Notas de un lector

No es el mar, es el invierno

Teresa Rosenvinge, madrileña del 57, y de ascendencia danesa, ha pergeñado un libro unitario y de muy grata lectura, donde la nostalgia y el amor -¿el desamor?-, sobresalen como hilo temático del mismo

La colección de poesía el levitador, de la editorial Polibea, alcanza su número 50. Sin duda, una excelente noticia dentro del complejo mercado del libro actual, y un espléndido ejemplo, a su vez, del rigor y del empeño que ha puesto desde sus inicios el director del citado sello, Juan José Martín Ramos.
La alternancia de voces consolidadas -Javier Lostalé, Ana Rosetti, Miguel Losada, José Ángel Cilleruelo, María Antonia Ortega, José Cereijo, Jaime Alejandre…-, con la de otras, ya muy significativas-Beatriz Hernanz, Francisco José Martínez Morán, Verónica Aranda, Ana Martín Puigpelat…-, está conformando un catálogo tan sugerente como notorio. Mas también caben en esta aventura, autoras y autores que inician su andadura en el verso, y cuyo primer poemario ve la luz al par de tan solidaria realidad lírica.

     Tal es el caso de “No es el mar, es el invierno”, de Teresa Rosenvinge. Esta madrileña del 57, y de ascendencia danesa, ha pergeñado un libro unitario y de muy grata lectura, donde la nostalgia y el amor -¿el desamor?-, sobresalen como hilo temático del mismo.
En su prefacio, el citado Juan José Martín Ramos, anota que es esta una “poesía de la mirada, más que proporcionalmente del lenguaje” y que tal mirada, “pone en escena para nosotros mares, playas, carreteras, caminos, calles, pero también casas, ámbitos domésticos, estancias de historia personal”. Y, en efecto, el lector hallará ante sí un decir de corte cuasi biográfico, confesional, que deviene en una sincera complicidad: “Llevo tiempo mirando/ el cielo desde mi ventana./ Veo poderosos cielos azules/ y cielos rasgados por las manos/ de Dios./ Veo amaneceres fríos/ y anocheceres con tormenta”.

     En su primera parte, “No es el mar”, Teresa Rosevinge memora un ayer del que el inexorable paso del tiempo ha ido despojándola.
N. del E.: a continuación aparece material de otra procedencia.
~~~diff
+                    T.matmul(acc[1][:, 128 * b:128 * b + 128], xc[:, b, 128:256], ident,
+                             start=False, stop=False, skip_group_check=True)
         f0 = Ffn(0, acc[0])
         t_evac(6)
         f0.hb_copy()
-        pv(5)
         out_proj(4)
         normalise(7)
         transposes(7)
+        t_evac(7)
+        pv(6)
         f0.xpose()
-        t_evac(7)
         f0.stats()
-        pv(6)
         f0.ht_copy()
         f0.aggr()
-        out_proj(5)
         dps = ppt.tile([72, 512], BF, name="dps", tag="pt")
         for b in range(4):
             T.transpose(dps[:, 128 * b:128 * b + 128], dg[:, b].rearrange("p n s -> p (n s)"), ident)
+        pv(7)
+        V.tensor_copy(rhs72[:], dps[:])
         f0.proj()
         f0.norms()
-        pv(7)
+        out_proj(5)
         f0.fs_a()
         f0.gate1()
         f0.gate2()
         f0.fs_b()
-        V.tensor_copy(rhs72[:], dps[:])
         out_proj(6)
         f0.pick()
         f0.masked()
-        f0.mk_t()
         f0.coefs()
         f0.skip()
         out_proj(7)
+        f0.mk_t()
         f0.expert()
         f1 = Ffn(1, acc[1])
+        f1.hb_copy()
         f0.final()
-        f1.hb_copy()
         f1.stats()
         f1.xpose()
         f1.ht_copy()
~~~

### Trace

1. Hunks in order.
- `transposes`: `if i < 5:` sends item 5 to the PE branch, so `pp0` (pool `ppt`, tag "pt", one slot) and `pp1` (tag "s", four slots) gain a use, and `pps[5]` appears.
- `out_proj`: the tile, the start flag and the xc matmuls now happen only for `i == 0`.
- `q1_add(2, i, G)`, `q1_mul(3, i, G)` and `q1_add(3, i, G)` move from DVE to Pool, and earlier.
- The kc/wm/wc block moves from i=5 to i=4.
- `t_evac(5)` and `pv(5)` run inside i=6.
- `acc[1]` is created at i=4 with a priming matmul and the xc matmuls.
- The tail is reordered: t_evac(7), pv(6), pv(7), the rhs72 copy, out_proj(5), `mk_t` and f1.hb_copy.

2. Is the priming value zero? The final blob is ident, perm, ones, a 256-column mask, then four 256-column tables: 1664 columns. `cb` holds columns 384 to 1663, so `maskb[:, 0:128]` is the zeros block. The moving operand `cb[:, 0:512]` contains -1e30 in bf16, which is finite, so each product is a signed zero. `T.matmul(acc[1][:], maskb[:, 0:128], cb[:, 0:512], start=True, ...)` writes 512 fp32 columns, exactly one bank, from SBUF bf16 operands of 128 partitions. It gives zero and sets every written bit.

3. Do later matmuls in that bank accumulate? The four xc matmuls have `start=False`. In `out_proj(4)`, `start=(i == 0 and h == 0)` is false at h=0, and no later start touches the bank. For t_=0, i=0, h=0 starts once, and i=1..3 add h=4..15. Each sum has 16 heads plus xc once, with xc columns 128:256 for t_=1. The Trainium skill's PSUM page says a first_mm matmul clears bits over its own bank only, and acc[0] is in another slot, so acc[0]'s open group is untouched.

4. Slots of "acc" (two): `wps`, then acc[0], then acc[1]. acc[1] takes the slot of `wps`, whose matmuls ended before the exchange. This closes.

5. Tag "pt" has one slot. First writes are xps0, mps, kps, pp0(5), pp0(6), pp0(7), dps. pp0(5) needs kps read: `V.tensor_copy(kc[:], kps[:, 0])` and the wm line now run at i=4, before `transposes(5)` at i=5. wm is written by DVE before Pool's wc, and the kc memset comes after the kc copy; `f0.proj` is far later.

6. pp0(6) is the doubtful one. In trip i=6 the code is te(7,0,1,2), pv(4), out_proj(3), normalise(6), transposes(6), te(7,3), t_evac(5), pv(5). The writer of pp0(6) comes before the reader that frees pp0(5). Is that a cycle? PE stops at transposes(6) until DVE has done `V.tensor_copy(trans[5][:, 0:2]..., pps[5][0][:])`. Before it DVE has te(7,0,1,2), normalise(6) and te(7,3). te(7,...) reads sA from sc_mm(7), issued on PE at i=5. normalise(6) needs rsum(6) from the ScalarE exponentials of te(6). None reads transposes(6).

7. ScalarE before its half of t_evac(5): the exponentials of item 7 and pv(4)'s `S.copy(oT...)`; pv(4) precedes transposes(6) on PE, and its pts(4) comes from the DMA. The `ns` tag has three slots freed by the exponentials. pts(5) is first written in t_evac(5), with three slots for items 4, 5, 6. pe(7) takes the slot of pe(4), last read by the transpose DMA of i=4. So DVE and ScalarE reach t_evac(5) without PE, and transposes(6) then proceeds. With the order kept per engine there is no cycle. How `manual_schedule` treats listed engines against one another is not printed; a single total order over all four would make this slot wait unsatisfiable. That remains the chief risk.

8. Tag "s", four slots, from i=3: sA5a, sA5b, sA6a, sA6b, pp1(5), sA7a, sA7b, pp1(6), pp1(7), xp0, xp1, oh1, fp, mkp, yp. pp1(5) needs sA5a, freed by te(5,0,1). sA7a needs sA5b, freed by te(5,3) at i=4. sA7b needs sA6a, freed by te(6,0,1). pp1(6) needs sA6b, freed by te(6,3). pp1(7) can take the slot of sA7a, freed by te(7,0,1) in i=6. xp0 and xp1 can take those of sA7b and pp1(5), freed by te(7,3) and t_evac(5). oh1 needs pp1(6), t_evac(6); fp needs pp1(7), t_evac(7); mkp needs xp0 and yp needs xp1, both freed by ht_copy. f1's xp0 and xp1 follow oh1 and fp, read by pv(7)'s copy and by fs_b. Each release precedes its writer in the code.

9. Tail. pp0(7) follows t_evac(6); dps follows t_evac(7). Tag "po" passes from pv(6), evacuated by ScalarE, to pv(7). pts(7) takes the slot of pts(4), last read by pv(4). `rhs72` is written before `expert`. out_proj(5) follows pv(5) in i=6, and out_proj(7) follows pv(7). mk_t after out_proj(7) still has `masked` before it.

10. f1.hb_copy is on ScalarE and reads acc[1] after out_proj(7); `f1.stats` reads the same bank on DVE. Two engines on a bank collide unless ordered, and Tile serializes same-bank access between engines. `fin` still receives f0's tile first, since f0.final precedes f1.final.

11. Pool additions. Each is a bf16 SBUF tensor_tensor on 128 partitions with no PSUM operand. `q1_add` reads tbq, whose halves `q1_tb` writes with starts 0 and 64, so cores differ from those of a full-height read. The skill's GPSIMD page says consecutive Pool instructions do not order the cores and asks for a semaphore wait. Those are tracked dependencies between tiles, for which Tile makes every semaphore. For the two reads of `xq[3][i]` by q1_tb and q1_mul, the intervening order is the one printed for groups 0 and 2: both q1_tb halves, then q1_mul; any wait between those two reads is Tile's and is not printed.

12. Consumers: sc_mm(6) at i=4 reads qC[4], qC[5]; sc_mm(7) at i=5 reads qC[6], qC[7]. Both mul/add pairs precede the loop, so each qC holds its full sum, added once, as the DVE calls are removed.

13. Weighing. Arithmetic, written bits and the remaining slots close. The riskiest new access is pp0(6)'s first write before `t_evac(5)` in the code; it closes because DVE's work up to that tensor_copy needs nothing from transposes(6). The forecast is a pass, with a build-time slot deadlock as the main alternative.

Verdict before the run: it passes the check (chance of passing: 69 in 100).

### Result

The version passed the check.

Esas pérdidas, se articulan como objetos e instantes a los que pudo y quiso aferrarse, pero que ya no son sino íntima elegía, melancólica remembranza: “La casa está sola/ en la playa (…) No hace mucho tiempo/ hubo fiestas/ y se escuchó la música (…) Nadie llama ya  a su puerta./ Sólo el mar, inexorable,/ la está rodeando,/ la destruirá y la hará suya./ Entonces,/ solamente unos cuantos sabremos/ que allá hubo una casa/ a la que se llevó el mar,/ como a una novia”.
Como coda a este primer apartado, “GammelSkagen”, es un muy bello poema que canta y homenajea a sus raíces (“Mi tierra está al Norte/ de Jutlandia”), un espacio de belleza y dicha, donde sólo viven “familias felices,/ personas contentas/ con lo que son”.

    En su segunda sección, “Es el invierno”, la poetisa madrileña tatúa en su decir la soledad que tan bien conoce y tan bien resiste, y se afana en cobijarse bajo las luces, las estancias, las estrellas…, que puedan confortarla, a sabiendas de que cuanto resta es“una felicidad imperfecta”, pues, al cabo, “falta tu mano sobre la mía”.

    En su epílogo, Ángel Rodríguez Abad escribe que los versos de Teresa Rosenvinge “nos tocan y nos iluminan”. Y no le falta razón, pues en la pulsión y en la lumbre que atesoran, reside la virtud mejor de una poesía que abraza y que conforta, que torna en claridad lo enigmático.